Although the minor elements (NO2, NH4+, F, Fe, and Mn) that exceeded the guideline had small contributions to the overall poor water quality assessed by EWQI approach, they can potentially pose health risk to human health in daily water ingestion. As demonstrated in Figure 7 and Figure 9, the overall non-carcinogenic health risk exists for all populations according to the human health risk assessment. To reveal the contribution of each contaminant (i.e., NO2, NH4+, F, Fe, and Mn) that exceeded the guideline to the potential health risk, the HQ of an individual contaminant was examined with box plots in Figure 9. It can be seen that the HQ value of NO2, NH4+, and Mn was less than the permissible limit of 1 for both minors and adults (Figure 9b,c,f), indicating that the potential health risk posed by individual contaminants of NO2, NH4+, and Mn was negligible for all populations. The HQ value of Fe was found beyond the permissible limit (HQ = 1) only for infants at two sites (Figure 9e) located in the west and southeast of the study area, with relatively high Fe groundwater (Figure 8k), while the HQ value of F was found exceeding the permissible limit of 1 at many sites for all populations. The HQ value of F for infants, children, adult females, and adult males was in the range of 0.89–4.04, 0.55–2.5, 0.40–1.79, and 0.47–2.14, respectively, and averaged at 2.01, 1.24, 0.89, and 1.06. It can be clearly seen from Figure 9a,d that the HQ value of F contributed a dominant proportion of the HI value. Additionally, the distribution of overall potential non-carcinogenic health risk (Figure 7) was almost consistent with the spatial distribution of high fluoride groundwater (Figure 9). The above demonstrates that the potential non-carcinogenic health risks to various populations is mainly caused by the high fluoride in groundwater.

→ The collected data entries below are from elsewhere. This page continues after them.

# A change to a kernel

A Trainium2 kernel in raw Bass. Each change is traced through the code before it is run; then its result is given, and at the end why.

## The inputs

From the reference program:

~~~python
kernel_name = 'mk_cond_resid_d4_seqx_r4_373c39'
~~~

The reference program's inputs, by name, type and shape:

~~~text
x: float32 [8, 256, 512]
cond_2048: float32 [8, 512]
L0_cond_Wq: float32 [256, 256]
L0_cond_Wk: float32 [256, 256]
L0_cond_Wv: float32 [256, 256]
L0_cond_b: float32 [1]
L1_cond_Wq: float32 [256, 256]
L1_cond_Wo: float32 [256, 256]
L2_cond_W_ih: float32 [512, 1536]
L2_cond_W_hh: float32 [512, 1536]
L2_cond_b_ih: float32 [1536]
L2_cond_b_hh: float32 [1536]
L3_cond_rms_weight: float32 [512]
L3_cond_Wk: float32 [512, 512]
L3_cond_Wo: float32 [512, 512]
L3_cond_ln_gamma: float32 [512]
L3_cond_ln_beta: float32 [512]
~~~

Totally, the overall poor quality of groundwater was mainly due to the high concentration of major ions (TDS, TH, Ca, Mg, Na, Cl, and SO42−). The minor elements that exceeded the guideline (i.e., NO2, NH4+, F, Fe, and Mn) were also responsible for the overall poor quality of groundwater in the study area, but their contribution was limited and small. The potential non-carcinogenic health risks for various populations are essentially caused by high fluoride in groundwater. High concentration of Fe in groundwater can also pose potential health hazards to infants at some sporadic sites, while the health threats from NO2, NH4+, and Mn are very low and can be ignored for all populations. Thus, attention should be paid to the high concentration of major ions, fluoride, and Fe in groundwater when exploiting the confined groundwater for domestic water supply.

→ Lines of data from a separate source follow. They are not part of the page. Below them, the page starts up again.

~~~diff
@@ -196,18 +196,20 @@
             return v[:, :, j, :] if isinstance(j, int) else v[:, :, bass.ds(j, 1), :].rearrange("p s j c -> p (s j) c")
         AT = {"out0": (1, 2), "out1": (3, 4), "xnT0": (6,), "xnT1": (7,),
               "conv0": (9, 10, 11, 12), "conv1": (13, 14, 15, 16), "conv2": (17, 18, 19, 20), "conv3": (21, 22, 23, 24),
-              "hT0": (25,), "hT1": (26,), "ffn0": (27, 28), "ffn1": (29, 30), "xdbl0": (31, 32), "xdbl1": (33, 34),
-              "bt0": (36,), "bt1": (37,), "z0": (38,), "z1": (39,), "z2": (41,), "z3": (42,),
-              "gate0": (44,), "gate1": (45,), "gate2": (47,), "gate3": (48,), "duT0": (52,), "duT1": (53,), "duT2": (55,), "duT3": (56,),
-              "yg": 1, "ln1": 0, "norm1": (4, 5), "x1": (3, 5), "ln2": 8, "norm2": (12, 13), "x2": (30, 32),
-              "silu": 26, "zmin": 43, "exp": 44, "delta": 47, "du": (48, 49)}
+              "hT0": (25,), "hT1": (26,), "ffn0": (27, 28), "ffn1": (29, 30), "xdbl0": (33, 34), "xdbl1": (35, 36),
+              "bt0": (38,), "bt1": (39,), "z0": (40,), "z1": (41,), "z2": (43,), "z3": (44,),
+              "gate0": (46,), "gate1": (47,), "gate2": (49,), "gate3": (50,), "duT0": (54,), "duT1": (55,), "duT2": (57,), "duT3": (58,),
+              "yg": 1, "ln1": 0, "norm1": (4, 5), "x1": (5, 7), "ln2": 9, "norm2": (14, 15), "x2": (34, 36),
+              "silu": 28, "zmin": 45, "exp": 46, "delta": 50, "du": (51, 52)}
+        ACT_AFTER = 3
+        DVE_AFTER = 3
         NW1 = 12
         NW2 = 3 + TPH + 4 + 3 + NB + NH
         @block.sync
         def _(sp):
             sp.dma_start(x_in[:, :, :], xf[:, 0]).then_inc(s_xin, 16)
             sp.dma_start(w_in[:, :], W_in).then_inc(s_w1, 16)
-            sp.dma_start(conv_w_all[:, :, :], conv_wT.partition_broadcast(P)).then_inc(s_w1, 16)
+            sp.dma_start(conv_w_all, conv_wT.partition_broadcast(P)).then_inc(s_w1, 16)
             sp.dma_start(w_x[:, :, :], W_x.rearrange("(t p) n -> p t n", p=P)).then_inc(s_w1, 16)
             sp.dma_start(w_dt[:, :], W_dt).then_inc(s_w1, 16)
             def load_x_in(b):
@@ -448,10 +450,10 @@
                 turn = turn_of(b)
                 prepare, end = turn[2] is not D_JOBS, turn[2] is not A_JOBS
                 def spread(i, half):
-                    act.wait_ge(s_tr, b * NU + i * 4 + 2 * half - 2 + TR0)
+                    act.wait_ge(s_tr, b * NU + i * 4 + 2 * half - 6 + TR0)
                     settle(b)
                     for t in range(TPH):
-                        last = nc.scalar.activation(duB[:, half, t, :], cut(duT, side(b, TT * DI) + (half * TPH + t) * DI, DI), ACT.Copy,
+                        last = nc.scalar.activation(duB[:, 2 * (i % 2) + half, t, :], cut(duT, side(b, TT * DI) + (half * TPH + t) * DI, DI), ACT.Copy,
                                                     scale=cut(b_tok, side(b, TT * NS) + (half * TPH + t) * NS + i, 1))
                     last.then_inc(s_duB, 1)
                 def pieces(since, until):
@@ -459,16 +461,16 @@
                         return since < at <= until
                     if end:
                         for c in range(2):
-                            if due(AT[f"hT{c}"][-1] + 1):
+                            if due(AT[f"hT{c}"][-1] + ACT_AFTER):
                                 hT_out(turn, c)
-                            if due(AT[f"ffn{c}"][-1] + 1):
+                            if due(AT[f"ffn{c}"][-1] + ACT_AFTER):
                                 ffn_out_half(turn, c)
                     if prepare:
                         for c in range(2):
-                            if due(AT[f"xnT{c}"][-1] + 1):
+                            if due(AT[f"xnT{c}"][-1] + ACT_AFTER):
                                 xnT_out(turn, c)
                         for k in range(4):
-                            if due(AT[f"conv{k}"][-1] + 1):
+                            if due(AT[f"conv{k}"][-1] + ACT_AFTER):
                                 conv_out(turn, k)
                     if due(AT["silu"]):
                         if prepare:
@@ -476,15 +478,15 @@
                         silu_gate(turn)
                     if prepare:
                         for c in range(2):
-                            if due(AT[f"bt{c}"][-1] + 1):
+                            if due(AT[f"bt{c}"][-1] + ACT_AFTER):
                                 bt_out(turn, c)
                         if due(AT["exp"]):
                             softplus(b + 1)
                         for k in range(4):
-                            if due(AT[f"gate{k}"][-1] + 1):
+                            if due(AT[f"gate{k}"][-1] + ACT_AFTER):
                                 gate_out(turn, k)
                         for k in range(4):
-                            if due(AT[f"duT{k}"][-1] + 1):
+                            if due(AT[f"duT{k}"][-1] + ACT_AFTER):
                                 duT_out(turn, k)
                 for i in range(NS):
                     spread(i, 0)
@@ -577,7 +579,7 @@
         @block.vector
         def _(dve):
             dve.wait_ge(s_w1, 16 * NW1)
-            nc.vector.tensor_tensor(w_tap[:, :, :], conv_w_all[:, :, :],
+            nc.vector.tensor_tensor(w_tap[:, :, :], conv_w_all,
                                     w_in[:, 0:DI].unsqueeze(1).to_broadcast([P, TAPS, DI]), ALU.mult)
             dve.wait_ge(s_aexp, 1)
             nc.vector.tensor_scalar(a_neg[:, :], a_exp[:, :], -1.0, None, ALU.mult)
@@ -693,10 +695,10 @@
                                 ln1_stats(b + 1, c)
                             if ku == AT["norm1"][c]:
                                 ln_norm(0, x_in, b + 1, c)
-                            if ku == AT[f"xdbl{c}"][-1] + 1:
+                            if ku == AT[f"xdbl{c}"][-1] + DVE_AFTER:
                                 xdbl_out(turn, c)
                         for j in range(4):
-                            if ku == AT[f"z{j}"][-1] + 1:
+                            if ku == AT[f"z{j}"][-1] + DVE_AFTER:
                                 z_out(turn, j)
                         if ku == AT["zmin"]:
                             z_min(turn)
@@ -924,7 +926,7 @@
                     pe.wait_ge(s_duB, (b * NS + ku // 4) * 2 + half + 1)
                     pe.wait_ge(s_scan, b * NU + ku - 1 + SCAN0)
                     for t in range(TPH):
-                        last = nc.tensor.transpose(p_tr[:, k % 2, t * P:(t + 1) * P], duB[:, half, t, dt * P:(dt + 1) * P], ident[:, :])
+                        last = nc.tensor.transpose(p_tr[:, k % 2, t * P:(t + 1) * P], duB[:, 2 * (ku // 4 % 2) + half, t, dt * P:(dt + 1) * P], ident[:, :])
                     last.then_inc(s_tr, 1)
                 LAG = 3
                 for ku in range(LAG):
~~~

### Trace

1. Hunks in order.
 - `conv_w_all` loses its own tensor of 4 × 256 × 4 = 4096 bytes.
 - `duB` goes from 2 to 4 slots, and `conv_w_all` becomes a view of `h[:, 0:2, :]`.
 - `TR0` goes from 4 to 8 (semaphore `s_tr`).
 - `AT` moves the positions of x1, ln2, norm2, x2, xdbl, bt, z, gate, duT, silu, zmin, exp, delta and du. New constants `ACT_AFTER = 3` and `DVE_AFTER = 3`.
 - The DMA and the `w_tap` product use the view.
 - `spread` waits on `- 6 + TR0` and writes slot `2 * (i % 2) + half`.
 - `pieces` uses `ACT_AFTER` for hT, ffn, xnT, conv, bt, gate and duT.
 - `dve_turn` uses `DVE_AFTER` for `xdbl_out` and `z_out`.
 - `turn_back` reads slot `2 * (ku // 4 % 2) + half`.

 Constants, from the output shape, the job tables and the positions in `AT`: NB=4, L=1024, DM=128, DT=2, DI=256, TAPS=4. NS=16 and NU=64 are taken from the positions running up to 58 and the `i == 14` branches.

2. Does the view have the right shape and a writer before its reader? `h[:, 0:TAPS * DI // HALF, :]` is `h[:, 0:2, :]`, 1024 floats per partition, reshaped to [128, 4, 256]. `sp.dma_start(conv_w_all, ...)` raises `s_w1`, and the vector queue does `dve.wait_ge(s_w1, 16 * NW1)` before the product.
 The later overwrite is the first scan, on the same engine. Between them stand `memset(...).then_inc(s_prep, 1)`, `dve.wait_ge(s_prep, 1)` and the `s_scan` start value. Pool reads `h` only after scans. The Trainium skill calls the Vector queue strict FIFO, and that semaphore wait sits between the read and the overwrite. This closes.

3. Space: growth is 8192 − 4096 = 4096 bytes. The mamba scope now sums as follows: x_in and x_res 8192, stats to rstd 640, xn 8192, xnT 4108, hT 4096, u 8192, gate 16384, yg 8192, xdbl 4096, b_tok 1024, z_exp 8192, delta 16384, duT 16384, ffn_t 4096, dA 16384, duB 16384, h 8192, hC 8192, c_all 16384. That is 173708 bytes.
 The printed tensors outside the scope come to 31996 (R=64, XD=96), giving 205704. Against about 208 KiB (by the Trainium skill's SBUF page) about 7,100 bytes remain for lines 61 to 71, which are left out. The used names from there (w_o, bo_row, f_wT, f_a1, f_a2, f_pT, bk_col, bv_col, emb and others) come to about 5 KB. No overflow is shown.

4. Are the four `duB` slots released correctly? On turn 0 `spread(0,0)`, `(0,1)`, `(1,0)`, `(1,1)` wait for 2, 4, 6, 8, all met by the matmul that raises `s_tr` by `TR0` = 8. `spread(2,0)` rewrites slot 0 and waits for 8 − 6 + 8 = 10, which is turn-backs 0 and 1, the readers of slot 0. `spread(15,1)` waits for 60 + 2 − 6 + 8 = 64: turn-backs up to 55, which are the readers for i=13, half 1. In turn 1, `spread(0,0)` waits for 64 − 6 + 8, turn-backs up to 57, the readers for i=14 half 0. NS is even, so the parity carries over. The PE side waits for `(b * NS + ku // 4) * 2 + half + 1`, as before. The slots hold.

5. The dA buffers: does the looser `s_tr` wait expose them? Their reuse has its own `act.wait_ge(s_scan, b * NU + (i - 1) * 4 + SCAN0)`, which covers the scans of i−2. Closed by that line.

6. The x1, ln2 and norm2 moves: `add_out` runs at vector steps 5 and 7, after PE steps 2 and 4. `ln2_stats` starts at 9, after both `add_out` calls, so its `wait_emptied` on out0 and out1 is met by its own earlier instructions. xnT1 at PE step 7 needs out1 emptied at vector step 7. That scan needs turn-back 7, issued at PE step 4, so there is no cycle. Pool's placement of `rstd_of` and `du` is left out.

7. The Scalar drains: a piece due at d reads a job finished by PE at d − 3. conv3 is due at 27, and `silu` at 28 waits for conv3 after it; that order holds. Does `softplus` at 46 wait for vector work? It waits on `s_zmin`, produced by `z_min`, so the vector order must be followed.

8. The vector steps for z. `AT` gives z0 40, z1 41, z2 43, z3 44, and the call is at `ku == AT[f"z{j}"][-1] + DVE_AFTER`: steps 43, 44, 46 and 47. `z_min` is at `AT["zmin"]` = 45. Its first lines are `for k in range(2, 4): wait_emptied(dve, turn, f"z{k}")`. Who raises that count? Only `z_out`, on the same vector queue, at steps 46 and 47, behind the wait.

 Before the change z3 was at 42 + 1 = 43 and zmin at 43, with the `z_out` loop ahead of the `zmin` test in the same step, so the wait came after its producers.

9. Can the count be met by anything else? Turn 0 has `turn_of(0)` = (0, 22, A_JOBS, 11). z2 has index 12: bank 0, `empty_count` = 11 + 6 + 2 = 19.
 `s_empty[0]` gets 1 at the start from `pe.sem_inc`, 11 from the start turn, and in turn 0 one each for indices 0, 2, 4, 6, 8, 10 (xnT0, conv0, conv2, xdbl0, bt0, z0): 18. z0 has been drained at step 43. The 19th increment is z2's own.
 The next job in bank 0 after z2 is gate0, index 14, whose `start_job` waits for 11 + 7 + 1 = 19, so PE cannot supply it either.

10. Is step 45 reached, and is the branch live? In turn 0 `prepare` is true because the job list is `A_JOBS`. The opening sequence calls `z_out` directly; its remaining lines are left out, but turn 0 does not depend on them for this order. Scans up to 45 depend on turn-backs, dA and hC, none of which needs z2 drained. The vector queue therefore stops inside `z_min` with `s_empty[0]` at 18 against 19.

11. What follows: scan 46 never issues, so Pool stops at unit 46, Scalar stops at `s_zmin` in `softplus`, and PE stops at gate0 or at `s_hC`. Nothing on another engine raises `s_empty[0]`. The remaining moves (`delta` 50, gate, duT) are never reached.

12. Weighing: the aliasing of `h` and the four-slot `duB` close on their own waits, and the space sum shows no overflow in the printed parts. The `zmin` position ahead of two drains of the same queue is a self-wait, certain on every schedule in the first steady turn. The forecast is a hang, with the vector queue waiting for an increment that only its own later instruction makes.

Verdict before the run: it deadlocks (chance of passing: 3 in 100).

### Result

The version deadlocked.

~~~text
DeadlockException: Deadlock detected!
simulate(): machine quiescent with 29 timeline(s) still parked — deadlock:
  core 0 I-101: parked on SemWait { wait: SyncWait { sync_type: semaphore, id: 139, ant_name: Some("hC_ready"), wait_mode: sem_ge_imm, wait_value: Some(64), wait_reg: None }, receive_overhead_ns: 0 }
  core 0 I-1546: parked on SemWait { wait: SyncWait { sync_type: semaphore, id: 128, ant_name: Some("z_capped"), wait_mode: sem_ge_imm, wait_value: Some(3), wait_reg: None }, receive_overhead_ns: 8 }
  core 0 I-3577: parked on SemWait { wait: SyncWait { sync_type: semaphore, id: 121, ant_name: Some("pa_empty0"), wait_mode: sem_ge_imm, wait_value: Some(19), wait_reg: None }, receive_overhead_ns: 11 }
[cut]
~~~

3.4. Formation Mechanisms of Poor Groundwater Quality

In order to reveal the mechanisms governing the hydrochemistry of groundwater in confined aquifers, the Gibbs diagrams were introduced in the presented study. The Gibbs diagrams, which were constructed by the relationship of TDS versus Na+/((Na++Ca2+) and Cl/(Cl+HCO3), divided the natural formation mechanisms of groundwater chemistry into three categories, i.e., rock, evaporation, and precipitation dominance. As shown in Figure 10, all sampled groundwater was plotted in the rock dominance, indicating that the hydrogeochemical composition of groundwater in confined aquifers is predominantly governed by the water−rock interactions.
To further illustrate the interactions regulating the composition of groundwater, ion correlation analysis was performed in the present study. If the dissolution of carbonate and sulfate minerals is the dominant processes contributing Ca2+, Mg2+, HCO3, and SO42− to groundwater, then the milliequivalent ratio of Ca2+ + Mg2+ and HCO3 + SO42− is approximately 1:1. As shown in Figure 11a, the majority of groundwater samples plot below the 1:1 line, showing an excess of Ca2+ and Mg2+. Thus, carbonate and sulfate mineral dissolution should not be the only sources of Ca2+ and Mg2+ in groundwater. Generally, if the Ca2+ and Mg2+ in groundwater are all from the dissolution of dolomite (Equation (12)) and calcite (Equation (13)), the milliequivalent ratio of Ca2+ + Mg2+ and HCO3 should be close to 1:1, while, except a few of the samples, the majority of the sampled groundwater was observed below the 1:1 line (Figure 11b), suggesting that the dissolution of carbonate minerals like dolomite, calcite, and aragonite were not the dominant sources of Ca2+ and Mg2+ for groundwater, or there exists some processes decreasing the content of Ca2+ and Mg2+ in groundwater. Additionally, the relationship between Ca2+ and HCO3 was examined in Figure 11c. It can be seen that most of sampled groundwater was below the 2:1 line, confirming the aforementioned reference.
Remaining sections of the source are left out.